→ INSTRUCTIONS TO FOLLOW
Scan the data for lines with "left" and report the count by itself.

(Data entries)
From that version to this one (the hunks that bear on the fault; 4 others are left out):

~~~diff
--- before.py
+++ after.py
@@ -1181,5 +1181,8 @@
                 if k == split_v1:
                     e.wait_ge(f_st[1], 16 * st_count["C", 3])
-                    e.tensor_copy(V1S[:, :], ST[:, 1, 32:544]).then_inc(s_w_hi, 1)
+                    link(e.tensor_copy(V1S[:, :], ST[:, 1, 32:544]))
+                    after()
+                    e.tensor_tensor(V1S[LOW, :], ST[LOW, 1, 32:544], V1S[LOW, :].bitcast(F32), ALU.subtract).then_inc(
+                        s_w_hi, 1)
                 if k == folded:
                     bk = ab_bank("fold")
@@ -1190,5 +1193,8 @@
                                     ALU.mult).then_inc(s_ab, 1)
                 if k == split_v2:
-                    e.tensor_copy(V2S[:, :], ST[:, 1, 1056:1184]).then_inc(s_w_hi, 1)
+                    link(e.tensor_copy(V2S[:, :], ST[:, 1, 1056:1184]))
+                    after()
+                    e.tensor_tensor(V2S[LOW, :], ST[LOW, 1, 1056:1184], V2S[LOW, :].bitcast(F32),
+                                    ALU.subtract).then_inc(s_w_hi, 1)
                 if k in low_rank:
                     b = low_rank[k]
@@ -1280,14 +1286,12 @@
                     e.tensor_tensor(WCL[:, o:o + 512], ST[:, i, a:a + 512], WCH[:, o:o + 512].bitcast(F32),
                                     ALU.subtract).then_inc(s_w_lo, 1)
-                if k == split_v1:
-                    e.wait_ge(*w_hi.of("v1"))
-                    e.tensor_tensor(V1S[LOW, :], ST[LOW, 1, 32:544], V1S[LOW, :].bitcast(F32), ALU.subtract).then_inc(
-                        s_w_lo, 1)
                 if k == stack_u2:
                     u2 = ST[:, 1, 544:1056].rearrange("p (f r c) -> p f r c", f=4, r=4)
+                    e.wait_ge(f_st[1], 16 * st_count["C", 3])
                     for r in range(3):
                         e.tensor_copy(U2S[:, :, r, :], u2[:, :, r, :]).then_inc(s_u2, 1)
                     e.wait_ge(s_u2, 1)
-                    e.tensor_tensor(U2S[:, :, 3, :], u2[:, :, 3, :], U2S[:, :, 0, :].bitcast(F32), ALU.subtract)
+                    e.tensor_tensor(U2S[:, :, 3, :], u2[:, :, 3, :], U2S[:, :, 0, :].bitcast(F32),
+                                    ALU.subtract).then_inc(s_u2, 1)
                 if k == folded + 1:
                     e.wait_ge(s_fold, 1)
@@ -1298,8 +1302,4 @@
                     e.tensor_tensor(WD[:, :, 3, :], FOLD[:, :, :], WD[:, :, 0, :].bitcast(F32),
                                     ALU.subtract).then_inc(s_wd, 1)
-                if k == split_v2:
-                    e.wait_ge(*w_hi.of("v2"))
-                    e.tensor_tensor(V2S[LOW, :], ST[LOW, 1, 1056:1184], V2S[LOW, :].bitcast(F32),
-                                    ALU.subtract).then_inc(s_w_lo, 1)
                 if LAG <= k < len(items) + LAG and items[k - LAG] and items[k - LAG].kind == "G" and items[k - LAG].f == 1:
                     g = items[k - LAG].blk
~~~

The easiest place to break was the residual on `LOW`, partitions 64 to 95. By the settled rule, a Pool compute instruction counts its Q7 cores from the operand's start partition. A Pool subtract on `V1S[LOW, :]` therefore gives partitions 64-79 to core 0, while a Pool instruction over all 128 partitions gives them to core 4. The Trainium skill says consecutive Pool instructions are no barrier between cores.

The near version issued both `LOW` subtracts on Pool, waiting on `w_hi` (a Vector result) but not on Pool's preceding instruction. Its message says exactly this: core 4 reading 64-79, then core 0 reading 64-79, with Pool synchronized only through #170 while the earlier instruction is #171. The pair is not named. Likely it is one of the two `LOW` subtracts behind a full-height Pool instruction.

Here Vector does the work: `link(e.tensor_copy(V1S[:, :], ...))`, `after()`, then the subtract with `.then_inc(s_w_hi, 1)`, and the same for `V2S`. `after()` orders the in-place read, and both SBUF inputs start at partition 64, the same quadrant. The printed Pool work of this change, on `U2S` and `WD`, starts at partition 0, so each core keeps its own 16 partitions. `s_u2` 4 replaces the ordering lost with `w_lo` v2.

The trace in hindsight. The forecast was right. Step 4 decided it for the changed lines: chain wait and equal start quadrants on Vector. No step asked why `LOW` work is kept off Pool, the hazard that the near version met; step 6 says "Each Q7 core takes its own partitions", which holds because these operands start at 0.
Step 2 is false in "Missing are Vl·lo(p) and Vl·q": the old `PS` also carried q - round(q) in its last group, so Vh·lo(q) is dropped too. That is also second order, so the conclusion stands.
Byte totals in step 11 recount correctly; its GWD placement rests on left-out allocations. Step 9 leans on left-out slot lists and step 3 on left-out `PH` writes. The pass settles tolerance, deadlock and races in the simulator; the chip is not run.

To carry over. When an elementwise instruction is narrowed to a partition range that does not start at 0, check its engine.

→ TASK SOLUTION
2